Steve considers pushing harder, but decides to relent for now. Perhaps the doctor will be more willing to negotiate if he makes swift progress in the next twenty-four hours.

“In a moment a nurse will administer more painkillers and antibiotics,” Dr. Dobbelfeld tells him. “Afterward you will go to sleep again for a while. You will be able to see your parents and your girlfriend again after that.”

5

A young nurse arrives to record his vitals and hook up a new IV. She is dark-skinned and appears to be of East Indian descent.

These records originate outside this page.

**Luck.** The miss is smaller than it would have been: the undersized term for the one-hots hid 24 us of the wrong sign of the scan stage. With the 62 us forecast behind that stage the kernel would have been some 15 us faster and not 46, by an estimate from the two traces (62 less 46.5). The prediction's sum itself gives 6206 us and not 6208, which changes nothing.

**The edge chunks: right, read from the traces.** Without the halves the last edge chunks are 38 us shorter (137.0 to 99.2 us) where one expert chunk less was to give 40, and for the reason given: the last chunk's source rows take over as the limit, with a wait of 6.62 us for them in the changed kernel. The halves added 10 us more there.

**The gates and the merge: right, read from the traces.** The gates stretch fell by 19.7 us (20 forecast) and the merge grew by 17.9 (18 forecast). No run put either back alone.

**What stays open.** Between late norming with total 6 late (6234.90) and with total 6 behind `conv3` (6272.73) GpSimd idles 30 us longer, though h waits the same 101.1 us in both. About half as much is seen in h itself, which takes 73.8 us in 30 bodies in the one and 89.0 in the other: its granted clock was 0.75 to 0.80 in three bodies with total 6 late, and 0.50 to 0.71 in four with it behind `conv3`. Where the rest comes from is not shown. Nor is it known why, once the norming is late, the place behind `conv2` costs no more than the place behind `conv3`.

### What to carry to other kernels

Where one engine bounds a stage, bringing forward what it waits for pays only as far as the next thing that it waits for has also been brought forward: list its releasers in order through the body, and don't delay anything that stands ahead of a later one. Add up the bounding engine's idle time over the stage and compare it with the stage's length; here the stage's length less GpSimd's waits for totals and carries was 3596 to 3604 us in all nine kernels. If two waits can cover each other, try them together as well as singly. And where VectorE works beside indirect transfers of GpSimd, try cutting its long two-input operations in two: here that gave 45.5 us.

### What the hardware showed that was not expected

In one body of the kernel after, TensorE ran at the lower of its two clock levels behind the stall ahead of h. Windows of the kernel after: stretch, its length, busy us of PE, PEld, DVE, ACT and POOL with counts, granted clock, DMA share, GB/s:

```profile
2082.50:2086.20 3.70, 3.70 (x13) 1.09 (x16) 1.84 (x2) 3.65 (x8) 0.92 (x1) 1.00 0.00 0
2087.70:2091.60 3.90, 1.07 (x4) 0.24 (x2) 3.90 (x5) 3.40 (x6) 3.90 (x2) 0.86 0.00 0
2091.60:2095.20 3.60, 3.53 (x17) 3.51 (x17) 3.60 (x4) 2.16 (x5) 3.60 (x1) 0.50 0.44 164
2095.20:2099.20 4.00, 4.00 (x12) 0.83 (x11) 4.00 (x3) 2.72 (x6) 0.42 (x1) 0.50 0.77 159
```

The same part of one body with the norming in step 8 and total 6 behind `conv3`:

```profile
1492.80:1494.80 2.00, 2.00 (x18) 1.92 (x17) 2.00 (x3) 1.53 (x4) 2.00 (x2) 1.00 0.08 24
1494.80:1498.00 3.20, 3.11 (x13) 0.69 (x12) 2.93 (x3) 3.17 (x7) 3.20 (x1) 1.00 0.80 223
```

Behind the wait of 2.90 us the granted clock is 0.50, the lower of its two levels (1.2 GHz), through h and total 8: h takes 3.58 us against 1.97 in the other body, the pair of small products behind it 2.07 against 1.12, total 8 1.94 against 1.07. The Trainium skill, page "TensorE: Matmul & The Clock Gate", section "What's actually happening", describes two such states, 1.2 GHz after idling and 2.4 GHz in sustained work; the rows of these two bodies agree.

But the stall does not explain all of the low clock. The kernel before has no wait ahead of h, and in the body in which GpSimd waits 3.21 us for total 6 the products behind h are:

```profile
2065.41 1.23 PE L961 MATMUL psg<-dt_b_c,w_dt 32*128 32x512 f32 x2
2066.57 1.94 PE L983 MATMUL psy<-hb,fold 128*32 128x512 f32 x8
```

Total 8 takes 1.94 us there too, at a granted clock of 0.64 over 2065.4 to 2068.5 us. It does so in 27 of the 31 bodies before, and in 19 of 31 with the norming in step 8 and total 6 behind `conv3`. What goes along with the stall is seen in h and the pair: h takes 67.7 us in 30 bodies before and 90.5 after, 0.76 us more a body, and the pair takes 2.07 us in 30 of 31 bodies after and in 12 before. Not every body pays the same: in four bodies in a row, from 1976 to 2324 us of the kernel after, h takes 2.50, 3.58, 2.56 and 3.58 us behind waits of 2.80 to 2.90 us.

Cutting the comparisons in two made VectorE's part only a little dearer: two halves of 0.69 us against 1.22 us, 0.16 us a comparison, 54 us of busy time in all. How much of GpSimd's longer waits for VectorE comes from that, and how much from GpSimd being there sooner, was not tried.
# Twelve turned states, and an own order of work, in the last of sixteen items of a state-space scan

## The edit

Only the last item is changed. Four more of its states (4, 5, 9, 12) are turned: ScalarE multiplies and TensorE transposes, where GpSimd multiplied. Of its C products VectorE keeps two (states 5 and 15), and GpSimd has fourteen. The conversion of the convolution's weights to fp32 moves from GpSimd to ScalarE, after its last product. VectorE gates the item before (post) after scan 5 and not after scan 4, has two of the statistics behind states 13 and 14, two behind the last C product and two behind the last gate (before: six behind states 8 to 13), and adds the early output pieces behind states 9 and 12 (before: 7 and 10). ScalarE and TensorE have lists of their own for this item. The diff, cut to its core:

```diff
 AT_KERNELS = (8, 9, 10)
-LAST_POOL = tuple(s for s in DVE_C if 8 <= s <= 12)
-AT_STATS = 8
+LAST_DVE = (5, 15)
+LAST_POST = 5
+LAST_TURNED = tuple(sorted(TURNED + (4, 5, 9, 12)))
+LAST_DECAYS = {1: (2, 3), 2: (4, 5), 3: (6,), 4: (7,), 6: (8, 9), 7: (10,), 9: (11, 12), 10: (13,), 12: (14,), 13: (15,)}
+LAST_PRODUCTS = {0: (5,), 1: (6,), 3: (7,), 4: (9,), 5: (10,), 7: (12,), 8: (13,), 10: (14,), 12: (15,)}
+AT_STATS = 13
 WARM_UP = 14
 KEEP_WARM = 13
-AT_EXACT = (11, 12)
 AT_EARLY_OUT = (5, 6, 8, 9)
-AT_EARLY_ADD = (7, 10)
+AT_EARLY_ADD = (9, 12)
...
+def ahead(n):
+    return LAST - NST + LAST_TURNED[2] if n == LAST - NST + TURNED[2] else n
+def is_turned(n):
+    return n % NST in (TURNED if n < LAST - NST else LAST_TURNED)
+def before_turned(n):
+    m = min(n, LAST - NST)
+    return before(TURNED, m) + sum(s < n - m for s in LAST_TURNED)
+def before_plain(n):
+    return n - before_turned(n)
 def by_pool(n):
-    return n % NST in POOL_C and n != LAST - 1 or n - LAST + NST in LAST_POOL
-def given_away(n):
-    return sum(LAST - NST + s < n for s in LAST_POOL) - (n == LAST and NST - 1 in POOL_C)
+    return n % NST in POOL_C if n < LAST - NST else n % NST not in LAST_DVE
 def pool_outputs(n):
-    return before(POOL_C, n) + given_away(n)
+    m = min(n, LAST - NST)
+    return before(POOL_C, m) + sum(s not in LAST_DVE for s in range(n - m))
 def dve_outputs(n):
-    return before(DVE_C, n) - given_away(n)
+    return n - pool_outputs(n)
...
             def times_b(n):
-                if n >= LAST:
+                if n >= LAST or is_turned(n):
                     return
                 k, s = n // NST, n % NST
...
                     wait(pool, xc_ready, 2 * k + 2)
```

“What’s in that?” he asks her in German.

“Painkillers and antibiotics.”

“Have I been getting this since I arrived?”

She bustles around him, not really making eye contact, and for a moment he wonders if his German was unclear. Or if she is afraid of him for some reason.

“The Russian woman visited you a couple of days after you were brought here,” the nurse finally says. “She left something in your clothes.”

“Where are they? My clothes?”

The nurse pads across the tile floor and opens a narrow closet door. She reaches into his overcoat. Steve knows what she has before he sees it.

The ring box.

“Is the ring inside?”

“It is,” the nurse admits. “This Russian, she must have liked you very much. If I saved six months’ pay, I could not afford this ring, and I think the Russian would have to work much longer.”

The nurse puts the ring box away and closes the closet door.

“If it were me,” she adds, “I would find this woman and thank her.”

Steve watches her leave and a moment later tumbles into unconsciousness.

6

He wakes, cold and alone. The hospital room seems brighter than it should, as if someone has deliberately turned up the lights. He looks around for his parents, for Janine, but appears to be alone. Except he is not alone. The unseen presence is here, the field, emerging from nowhere, thrumming as it did during his coma.

Fear gathers in the tips of his fingers, the ends of his toes. Adrenaline-laced blood surges through him. Burns through him.

Something is in the room with him. Something or someone.

She moves out of the shadows, shadows cloudy like the Zurich sky, and she is still wearing the red dress. Her dark hair is full and gorgeous, her eyes more beautiful than he remembers. She climbs onto the bed and straddles him, knees on either side of his hips. Leans forward to kiss him.

“Anna?”

“Hello, Steve Keeley.”

“What are you doing here?”

“I came to see you. I am very sorry for what happened. I think I will stay with you for a while.”